Your output is the line containing "The reference program's" plus all lines after it to the end of the records, reproduced exactly, with nothing else.

════════════════════

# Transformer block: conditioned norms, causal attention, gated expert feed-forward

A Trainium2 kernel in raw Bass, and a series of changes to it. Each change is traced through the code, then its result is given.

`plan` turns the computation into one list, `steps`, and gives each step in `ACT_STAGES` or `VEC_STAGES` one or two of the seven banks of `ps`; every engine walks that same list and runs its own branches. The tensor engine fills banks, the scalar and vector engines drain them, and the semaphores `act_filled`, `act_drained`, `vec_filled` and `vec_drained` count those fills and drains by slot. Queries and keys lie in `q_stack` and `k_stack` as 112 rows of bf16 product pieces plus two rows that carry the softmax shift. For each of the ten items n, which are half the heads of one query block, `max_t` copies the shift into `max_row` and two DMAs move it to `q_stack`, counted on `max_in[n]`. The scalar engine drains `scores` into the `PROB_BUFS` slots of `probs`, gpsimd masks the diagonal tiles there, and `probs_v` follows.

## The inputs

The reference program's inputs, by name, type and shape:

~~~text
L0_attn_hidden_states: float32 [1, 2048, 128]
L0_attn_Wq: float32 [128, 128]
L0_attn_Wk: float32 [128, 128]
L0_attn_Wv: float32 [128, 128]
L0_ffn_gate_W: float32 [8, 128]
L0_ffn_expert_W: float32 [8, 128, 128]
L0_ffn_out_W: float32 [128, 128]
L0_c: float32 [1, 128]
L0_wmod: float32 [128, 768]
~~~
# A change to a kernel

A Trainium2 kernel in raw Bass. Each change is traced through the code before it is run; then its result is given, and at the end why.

════════════════════

● **Answer to this exercise**
The reference program's inputs, by name, type and shape:

~~~text
L0_attn_hidden_states: float32 [1, 2048, 128]
L0_attn_Wq: float32 [128, 128]
L0_attn_Wk: float32 [128, 128]
L0_attn_Wv: float32 [128, 128]
L0_ffn_gate_W: float32 [8, 128]
L0_ffn_expert_W: float32 [8, 128, 128]
L0_ffn_out_W: float32 [128, 128]
L0_c: float32 [1, 128]
L0_wmod: float32 [128, 768]
~~~
# A change to a kernel

A Trainium2 kernel in raw Bass. Each change is traced through the code before it is run; then its result is given, and at the end why.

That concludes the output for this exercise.